YOUR ASSIGNMENT.
Pick every line out of the entries below that has the string "rows", and copy it.

RECORDS PROVIDED.
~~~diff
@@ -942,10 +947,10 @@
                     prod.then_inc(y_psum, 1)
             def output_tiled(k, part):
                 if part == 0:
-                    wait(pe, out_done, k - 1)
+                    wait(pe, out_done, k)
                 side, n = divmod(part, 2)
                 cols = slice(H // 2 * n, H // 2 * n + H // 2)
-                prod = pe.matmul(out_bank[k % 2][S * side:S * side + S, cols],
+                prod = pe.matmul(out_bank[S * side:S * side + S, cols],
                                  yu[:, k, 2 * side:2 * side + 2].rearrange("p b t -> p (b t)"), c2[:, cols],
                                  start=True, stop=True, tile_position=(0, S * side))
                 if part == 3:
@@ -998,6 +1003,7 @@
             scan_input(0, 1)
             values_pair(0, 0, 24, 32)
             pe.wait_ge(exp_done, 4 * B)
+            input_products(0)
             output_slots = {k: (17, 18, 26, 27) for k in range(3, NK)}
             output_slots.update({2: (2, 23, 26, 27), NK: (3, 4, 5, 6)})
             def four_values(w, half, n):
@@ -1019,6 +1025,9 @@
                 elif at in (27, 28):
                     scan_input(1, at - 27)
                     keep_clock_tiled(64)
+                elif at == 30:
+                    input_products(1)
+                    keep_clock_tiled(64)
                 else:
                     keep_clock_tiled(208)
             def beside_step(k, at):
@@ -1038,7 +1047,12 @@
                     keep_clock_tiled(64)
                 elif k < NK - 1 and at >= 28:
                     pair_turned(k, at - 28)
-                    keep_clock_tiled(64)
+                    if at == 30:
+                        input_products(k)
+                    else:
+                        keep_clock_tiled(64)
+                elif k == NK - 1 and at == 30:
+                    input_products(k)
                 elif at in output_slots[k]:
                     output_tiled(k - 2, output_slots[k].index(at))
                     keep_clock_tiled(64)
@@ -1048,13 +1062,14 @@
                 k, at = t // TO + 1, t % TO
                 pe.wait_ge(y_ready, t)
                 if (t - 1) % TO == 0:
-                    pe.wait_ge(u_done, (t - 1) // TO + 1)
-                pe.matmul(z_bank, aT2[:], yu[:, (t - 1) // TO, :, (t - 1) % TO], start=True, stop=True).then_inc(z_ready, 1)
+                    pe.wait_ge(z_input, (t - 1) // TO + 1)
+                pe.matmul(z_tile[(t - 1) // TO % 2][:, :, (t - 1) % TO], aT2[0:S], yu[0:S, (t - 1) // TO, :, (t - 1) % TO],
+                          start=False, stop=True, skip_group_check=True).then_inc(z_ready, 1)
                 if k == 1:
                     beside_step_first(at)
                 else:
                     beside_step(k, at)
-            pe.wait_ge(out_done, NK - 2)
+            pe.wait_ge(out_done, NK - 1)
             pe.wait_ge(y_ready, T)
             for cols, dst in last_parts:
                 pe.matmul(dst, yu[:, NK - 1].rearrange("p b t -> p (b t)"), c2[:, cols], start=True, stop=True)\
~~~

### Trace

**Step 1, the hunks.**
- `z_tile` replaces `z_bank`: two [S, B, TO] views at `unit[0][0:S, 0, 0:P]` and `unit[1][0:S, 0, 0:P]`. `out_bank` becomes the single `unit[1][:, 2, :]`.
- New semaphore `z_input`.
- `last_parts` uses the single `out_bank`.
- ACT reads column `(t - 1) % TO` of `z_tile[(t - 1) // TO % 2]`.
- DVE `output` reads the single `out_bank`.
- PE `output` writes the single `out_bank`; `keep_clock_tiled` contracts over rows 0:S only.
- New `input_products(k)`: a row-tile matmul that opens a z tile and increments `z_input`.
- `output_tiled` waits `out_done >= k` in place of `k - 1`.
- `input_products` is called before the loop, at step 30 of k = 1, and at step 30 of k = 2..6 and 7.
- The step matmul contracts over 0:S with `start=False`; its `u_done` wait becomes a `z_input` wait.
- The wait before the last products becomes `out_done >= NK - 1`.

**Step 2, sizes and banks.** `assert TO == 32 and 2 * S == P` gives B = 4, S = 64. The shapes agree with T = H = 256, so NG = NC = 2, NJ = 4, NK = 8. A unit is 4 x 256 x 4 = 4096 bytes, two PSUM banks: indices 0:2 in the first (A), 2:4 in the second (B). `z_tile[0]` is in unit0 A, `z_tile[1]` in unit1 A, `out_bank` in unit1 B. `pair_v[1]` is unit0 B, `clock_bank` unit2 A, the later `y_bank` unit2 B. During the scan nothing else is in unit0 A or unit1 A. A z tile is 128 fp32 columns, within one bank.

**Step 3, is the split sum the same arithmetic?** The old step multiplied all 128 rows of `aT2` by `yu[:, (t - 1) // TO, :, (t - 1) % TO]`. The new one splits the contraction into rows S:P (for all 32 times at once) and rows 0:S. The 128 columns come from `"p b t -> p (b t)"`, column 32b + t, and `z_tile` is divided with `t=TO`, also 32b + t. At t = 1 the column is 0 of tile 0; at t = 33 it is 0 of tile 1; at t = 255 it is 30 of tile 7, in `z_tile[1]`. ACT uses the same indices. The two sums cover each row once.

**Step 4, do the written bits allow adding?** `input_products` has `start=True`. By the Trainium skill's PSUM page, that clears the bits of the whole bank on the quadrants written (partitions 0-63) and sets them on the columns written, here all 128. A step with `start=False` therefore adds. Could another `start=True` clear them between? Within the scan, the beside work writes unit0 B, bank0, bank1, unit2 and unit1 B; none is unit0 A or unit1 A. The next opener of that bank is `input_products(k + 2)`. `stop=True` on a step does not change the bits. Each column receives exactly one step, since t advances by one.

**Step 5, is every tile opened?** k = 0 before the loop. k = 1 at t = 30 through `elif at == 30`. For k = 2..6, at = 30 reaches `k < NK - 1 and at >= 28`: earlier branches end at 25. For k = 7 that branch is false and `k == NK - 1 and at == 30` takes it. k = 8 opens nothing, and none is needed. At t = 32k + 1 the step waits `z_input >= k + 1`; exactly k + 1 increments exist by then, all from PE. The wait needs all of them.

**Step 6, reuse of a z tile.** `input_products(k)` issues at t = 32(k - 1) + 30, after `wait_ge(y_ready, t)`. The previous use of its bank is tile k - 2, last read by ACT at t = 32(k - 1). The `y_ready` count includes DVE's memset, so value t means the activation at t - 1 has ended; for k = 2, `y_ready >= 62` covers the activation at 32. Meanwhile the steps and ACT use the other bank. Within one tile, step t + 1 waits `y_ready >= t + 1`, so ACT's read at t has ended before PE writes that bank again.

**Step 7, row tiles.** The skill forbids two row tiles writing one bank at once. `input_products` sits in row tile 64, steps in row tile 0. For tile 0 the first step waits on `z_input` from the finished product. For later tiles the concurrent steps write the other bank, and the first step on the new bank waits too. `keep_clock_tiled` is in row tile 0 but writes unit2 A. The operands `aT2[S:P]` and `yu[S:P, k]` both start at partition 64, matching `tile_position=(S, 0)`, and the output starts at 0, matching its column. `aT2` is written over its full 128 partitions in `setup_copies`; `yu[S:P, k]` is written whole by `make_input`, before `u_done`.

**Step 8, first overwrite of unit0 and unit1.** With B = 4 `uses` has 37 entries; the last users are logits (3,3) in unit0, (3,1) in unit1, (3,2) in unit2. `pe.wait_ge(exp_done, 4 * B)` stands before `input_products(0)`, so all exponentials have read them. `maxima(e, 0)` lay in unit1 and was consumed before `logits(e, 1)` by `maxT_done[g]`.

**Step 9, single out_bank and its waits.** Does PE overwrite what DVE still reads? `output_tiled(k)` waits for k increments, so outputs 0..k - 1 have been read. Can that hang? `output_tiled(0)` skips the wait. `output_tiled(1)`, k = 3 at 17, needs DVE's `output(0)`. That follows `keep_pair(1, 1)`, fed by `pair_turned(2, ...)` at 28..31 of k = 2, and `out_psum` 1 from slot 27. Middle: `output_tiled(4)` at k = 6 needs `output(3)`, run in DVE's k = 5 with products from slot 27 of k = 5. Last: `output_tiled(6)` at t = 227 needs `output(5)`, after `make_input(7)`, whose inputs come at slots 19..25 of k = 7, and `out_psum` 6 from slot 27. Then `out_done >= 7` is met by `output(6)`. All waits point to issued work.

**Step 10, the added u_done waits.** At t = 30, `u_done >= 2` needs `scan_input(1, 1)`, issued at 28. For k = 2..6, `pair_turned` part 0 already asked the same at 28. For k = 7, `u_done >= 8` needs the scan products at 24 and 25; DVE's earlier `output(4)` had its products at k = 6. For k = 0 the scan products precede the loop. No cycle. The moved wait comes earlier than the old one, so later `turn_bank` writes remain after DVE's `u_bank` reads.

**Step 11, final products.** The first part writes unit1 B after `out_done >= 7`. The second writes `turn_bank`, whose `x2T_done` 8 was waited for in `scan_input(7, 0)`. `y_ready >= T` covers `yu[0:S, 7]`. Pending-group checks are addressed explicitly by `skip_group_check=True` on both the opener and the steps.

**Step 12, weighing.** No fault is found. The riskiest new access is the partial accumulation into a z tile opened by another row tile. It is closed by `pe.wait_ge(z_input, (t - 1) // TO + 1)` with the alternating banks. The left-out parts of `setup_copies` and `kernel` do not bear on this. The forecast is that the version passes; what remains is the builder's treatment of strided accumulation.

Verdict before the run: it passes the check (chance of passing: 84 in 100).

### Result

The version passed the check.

RESPONSE TO THIS EXERCISE.
- PE `output` writes the single `out_bank`; `keep_clock_tiled` contracts over rows 0:S only.
**Step 3, is the split sum the same arithmetic?** The old step multiplied all 128 rows of `aT2` by `yu[:, (t - 1) // TO, :, (t - 1) % TO]`. The new one splits the contraction into rows S:P (for all 32 times at once) and rows 0:S. The 128 columns come from `"p b t -> p (b t)"`, column 32b + t, and `z_tile` is divided with `t=TO`, also 32b + t. At t = 1 the column is 0 of tile 0; at t = 33 it is 0 of tile 1; at t = 255 it is 30 of tile 7, in `z_tile[1]`. ACT uses the same indices. The two sums cover each row once.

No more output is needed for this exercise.